– Относительно даты они точно не говорили, но намекали, чтобы были готовы в любую минуту…

– Как думаешь, Франсуа, сколько матросов поддержит Мигеля?

– Антуан, зная твой нрав и отношение к людям, думаю не более четырёх-пяти…

– Добавим сюда колеблющихся, – продолжил Антуан, – итого, не более десяти. Так?

– Так. А нас двадцать пять душ. Так Провидение на чьей стороне? А теперь, когда мы несколько посвящены в их коварные планы, их шансы ещё значительно уменьшаются. Арсенал-то у боцмана, а в нём уверен, как в самом себе…

– Это всё так, разумеется, Антуан…

– Премного благодарю, Франсуа, что сообщил столь важную информацию…

– Антуан, мы сколько знаем друг друга? Это просто моя первейшая обязанность предупредить друга о готовящихся неприятностях и по возможности подготовиться отразить… А, за сим, прошу у Вас разрешения откланяться и пожелать доброй ночи.

– Будь внимателен, Франсуа, поскольку все осведомлены о нашей давней дружбе, всего можно ожидать…

– Антуан, мой верный стилет всегда при мне. И коли возникнет необходимость применить его, я уж точно не промахнусь…

– И всё же…


Лёгкое оружие было загодя убрано в арсенал, а двери выламывать сообщники Мигеля остереглись, что и способствовало скорому подавлению мятежа и разумеется, было учтено капитаном при подавлении заговора. Бунтовщики, наверняка, даже и понять не успели происходящего, настолько всё было сделано споро.

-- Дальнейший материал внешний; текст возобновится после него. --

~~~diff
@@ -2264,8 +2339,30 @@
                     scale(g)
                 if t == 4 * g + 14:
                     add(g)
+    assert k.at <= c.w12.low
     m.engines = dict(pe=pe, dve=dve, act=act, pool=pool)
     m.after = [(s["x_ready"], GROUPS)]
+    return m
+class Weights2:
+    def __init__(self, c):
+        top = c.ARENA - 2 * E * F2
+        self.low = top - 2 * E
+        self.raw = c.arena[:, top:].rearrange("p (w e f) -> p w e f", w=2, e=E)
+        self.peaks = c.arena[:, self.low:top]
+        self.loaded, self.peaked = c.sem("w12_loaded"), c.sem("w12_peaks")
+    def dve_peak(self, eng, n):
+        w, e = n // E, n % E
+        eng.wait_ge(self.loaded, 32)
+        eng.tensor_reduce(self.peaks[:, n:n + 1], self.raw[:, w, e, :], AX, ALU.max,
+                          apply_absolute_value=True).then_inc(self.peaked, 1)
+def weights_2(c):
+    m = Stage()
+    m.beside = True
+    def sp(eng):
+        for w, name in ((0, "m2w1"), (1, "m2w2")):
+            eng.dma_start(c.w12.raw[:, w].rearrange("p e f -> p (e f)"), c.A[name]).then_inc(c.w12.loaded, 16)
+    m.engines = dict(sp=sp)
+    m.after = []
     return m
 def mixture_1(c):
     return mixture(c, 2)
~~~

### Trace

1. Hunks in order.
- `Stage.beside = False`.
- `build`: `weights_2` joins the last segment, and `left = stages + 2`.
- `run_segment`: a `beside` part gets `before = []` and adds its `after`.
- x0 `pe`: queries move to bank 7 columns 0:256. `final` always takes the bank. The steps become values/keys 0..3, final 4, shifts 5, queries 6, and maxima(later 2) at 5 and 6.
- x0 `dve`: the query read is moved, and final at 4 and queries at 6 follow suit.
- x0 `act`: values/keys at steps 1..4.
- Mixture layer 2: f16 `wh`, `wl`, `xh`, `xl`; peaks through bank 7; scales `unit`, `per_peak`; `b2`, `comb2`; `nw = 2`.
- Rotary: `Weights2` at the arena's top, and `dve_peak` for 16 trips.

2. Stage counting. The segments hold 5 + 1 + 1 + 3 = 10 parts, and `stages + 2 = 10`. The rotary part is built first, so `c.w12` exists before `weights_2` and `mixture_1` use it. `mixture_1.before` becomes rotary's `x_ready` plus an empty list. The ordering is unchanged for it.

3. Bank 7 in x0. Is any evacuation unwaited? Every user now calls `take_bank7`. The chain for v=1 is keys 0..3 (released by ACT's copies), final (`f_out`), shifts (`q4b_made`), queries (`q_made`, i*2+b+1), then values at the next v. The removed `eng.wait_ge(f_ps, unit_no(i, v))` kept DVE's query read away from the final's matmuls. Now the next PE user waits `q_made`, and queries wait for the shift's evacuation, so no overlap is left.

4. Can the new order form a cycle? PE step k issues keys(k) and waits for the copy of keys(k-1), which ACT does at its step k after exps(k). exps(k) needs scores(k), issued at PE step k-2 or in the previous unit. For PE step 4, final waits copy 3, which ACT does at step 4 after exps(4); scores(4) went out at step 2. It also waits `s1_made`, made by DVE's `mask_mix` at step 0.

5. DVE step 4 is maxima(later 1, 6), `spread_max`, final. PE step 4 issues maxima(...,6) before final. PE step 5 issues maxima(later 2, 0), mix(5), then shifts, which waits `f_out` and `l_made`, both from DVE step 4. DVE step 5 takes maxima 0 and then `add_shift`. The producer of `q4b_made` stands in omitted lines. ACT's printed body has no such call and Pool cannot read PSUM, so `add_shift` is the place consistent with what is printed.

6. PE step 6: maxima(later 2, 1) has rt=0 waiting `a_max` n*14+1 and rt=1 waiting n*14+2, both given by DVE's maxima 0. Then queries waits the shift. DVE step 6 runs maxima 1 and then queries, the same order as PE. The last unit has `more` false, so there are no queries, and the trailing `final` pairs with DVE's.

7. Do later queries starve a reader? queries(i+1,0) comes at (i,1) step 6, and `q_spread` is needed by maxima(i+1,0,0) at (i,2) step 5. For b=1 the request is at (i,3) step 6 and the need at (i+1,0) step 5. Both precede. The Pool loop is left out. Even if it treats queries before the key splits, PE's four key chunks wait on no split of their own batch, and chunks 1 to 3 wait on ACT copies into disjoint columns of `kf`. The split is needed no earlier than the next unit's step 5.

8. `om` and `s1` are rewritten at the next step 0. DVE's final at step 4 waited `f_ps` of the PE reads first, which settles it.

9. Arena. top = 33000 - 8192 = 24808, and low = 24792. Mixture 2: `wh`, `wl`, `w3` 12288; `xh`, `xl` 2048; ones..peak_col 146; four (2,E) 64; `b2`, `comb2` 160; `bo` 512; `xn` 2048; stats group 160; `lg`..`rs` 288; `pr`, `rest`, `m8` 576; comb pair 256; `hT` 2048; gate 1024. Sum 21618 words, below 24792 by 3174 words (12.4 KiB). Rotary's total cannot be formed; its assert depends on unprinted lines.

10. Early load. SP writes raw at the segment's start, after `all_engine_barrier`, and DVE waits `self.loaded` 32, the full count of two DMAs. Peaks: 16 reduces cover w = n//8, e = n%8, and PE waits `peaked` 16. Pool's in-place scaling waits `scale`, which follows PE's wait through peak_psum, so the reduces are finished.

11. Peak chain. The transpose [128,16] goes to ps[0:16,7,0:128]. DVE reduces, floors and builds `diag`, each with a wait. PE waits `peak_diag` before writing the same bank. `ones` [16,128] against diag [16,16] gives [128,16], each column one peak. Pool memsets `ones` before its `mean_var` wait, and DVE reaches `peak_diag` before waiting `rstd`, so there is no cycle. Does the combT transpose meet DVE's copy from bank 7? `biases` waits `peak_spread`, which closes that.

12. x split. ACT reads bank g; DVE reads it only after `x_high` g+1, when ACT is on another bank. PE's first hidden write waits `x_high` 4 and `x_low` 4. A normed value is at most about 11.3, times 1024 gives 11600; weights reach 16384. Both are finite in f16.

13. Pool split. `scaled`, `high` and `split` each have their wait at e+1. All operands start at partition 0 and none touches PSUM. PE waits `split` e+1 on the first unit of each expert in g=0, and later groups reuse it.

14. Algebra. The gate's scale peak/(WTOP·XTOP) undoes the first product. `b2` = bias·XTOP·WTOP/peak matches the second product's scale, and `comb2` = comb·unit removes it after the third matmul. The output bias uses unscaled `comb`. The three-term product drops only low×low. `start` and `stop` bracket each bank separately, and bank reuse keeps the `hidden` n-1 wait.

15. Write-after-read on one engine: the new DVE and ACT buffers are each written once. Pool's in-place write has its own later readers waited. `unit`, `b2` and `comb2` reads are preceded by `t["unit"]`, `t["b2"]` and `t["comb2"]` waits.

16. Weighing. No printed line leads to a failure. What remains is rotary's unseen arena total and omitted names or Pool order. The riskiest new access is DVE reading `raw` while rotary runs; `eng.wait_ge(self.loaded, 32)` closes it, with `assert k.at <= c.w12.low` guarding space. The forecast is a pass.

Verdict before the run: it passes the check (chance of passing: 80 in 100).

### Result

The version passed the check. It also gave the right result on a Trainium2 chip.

Когда же де Вир приглашал этого строптивого испанца с горящими угольно-чёрными глазами в свой экипаж, он надеялся, что из него получится достойный морской разбойник. Но, оказалось, человек предполагает, а Бог располагает, и испанец не оправдал его надежд, хотя все задатки для этого были налицо: решительность, нахрапистость, качества лидера, умение повести людей за собой.

Мигель, как главный зачинщик, был вздёрнут на рее по всем законам пиратского братства, не допускающего подобных инцидентов. Но и тогда, в попытке понять его действия, как и всё в жизни морского бродяги, капитан, прежде чем привести приговор в исполнение, не требующее долгих приготовлений, задал ему вопрос:

– Мигель, – обратился к нему де Вир, – на что ты рассчитывал, заведомо зная, что экипаж доволен полученным призом. Лучше синица в руках, чем журавль в небе, как говорят русские или ты надеялся, что экипаж позарится на эфемерные сокровища?

По беспристрастному лицу Антуана невозможно было угадать какие мысли его тревожат, какое чувство испытывает он сейчас, в момент свершения морского суда. Мигель с гордо поднятой головой, промолчал на вопрос капитана, да и едва ли он мог ответить, что подвигло на этот самоубийственный шаг: самоуверенность, граничащая с безумием или беспредельная наглость, желание иметь больше.

Испытывал ли он какие-либо огорчения о своей затее, заранее обречённой на провал? Или ему было абсолютно безразлично: быть вздёрнутым на рее или погибнуть в схватке, что неизбежно в жизни пирата. В ослепительно синем небе, где ни единого облачка, что на горизонте трудно было определить, где заканчивается небо и начинается водная гладь, с режущим слух криком носились чайки, едва не задевая своими крыльями нока грот- мачты.

Стремительно спускаясь к поверхности, они умудрялись зацепить зазевавшуюся рыбёшку, что ещё продолжала биться в клюве морской хищницы. Солнце, зависшее в зените, сияло ослепительным светом, и поверхность моря представляла собою одно сплошное зеркало из чистого серебра.

Но, тем не менее, несмотря на кажущееся бездушие, она жила, чему свидетельствовала редкая рябь от мелких рыбёшек, проносящихся в воде, летающих рыб, что порою вспрыгивали из воды и, сверкнув на воздухе серебристым телом, вновь скрывались в извечной своей стихии. Лёгкий ветерок, набегая, откуда-то, запутывался в такелаже, напрасно пытаясь наполнить собою приспущенные паруса.